Work request: All lines from the one containing "The Trainium skill, in" down to the one containing "than the page.", both ends included, are to be given again exactly; omit the rest of the listing below.

Dataset extract:
+-------+
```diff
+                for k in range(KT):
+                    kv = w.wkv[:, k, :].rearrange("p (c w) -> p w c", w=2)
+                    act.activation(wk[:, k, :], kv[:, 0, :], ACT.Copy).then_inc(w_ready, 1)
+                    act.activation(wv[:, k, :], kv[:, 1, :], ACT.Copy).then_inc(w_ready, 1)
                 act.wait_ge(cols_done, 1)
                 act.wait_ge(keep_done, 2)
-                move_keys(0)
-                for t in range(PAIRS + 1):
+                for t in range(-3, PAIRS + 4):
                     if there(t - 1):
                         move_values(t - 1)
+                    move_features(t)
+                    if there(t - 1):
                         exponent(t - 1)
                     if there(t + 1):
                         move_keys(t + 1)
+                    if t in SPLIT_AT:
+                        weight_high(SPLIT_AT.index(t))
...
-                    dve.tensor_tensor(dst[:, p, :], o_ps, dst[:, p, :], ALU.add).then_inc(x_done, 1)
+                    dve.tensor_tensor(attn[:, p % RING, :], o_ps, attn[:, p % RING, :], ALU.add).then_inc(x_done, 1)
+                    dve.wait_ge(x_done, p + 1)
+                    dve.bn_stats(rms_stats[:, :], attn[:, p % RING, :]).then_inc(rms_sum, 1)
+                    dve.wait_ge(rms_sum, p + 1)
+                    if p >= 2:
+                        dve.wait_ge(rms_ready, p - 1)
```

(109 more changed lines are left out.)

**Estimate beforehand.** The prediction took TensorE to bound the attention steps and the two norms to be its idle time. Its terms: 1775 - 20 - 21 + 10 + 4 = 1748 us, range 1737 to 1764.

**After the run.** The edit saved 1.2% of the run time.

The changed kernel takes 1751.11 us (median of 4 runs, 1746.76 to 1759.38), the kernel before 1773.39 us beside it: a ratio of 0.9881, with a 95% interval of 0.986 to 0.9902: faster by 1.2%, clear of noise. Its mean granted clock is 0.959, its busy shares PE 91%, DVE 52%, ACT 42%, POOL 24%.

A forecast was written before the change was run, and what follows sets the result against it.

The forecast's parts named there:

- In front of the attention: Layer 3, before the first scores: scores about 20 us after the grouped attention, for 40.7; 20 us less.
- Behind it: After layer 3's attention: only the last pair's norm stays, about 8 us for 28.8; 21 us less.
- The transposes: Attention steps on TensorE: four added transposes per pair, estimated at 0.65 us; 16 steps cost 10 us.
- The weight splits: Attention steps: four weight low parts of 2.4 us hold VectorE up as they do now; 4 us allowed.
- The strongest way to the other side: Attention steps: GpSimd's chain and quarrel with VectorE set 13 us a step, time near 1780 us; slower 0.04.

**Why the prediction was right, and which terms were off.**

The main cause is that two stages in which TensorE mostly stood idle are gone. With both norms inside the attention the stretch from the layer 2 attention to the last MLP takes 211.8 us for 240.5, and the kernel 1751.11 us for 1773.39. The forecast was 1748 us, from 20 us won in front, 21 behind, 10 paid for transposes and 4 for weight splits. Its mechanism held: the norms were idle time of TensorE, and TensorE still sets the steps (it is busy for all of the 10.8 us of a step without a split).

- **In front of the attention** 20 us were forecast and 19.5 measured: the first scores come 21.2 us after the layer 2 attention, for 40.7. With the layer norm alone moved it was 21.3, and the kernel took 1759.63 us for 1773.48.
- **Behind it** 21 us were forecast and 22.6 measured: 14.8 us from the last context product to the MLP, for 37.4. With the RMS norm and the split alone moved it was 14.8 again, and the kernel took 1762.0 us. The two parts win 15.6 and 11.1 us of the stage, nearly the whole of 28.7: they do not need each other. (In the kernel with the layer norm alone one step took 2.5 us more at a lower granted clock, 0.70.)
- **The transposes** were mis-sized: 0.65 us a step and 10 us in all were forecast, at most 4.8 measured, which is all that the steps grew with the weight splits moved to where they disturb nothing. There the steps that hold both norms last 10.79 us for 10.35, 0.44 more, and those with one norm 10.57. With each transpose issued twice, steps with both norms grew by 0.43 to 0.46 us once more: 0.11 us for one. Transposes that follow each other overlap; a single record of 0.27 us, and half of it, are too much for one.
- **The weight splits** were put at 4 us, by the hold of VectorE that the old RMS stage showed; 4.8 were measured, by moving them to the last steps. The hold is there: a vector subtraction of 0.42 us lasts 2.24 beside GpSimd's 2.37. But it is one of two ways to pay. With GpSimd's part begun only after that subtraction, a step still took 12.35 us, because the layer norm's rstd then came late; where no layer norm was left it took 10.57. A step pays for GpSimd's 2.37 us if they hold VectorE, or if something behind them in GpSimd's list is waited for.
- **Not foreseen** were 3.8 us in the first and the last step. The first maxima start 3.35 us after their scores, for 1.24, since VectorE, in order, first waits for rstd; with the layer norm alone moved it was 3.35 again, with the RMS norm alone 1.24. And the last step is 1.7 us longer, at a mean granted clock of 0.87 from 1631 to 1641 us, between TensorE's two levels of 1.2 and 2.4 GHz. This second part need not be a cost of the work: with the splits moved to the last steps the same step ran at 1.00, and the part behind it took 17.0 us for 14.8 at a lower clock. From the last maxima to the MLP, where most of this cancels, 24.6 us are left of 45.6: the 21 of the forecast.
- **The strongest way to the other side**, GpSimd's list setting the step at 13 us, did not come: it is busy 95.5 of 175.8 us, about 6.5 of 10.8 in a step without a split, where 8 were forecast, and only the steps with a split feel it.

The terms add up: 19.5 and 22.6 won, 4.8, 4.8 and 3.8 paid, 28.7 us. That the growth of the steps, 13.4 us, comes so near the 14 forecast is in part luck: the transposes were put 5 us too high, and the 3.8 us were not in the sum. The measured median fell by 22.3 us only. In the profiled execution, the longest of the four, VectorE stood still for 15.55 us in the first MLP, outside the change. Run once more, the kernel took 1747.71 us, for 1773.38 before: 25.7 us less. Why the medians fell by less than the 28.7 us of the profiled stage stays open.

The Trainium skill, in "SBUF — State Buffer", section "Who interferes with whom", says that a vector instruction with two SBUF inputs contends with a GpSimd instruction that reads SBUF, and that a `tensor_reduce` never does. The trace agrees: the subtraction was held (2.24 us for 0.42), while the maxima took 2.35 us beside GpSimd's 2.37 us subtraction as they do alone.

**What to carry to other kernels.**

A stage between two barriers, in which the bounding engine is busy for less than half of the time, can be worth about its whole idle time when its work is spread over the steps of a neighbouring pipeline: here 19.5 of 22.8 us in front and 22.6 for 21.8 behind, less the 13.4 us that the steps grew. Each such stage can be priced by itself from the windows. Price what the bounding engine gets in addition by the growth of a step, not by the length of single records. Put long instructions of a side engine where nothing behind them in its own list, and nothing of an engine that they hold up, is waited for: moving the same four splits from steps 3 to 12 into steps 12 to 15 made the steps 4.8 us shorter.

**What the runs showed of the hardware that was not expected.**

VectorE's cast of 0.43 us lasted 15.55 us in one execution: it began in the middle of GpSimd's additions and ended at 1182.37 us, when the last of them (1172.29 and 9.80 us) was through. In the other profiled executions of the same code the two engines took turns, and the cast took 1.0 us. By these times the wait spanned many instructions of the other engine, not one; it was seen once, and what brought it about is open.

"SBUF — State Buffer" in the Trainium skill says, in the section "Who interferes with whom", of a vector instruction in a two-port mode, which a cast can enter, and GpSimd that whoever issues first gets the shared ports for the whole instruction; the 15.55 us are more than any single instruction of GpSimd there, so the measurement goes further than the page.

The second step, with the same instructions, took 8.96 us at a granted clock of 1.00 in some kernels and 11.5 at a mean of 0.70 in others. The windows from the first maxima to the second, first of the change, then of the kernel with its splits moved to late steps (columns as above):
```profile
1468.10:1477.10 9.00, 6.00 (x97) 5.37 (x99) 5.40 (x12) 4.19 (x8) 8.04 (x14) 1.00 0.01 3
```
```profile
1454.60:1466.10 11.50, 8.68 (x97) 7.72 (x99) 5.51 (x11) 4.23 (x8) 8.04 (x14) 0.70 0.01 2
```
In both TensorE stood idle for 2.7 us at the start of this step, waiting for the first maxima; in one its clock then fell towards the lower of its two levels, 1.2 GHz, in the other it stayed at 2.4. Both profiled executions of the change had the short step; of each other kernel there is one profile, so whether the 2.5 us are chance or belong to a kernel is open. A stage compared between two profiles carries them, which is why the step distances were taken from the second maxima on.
+-------+
Your solution:
The Trainium skill, in "SBUF — State Buffer", section "Who interferes with whom", says that a vector instruction with two SBUF inputs contends with a GpSimd instruction that reads SBUF, and that a `tensor_reduce` never does. The trace agrees: the subtraction was held (2.24 us for 0.42), while the maxima took 2.35 us beside GpSimd's 2.37 us subtraction as they do alone.

**What to carry to other kernels.**

A stage between two barriers, in which the bounding engine is busy for less than half of the time, can be worth about its whole idle time when its work is spread over the steps of a neighbouring pipeline: here 19.5 of 22.8 us in front and 22.6 for 21.8 behind, less the 13.4 us that the steps grew. Each such stage can be priced by itself from the windows. Price what the bounding engine gets in addition by the growth of a step, not by the length of single records. Put long instructions of a side engine where nothing behind them in its own list, and nothing of an engine that they hold up, is waited for: moving the same four splits from steps 3 to 12 into steps 12 to 15 made the steps 4.8 us shorter.

**What the runs showed of the hardware that was not expected.**

VectorE's cast of 0.43 us lasted 15.55 us in one execution: it began in the middle of GpSimd's additions and ended at 1182.37 us, when the last of them (1172.29 and 9.80 us) was through. In the other profiled executions of the same code the two engines took turns, and the cast took 1.0 us. By these times the wait spanned many instructions of the other engine, not one; it was seen once, and what brought it about is open.

"SBUF — State Buffer" in the Trainium skill says, in the section "Who interferes with whom", of a vector instruction in a two-port mode, which a cast can enter, and GpSimd that whoever issues first gets the shared ports for the whole instruction; the 15.55 us are more than any single instruction of GpSimd there, so the measurement goes further than the page.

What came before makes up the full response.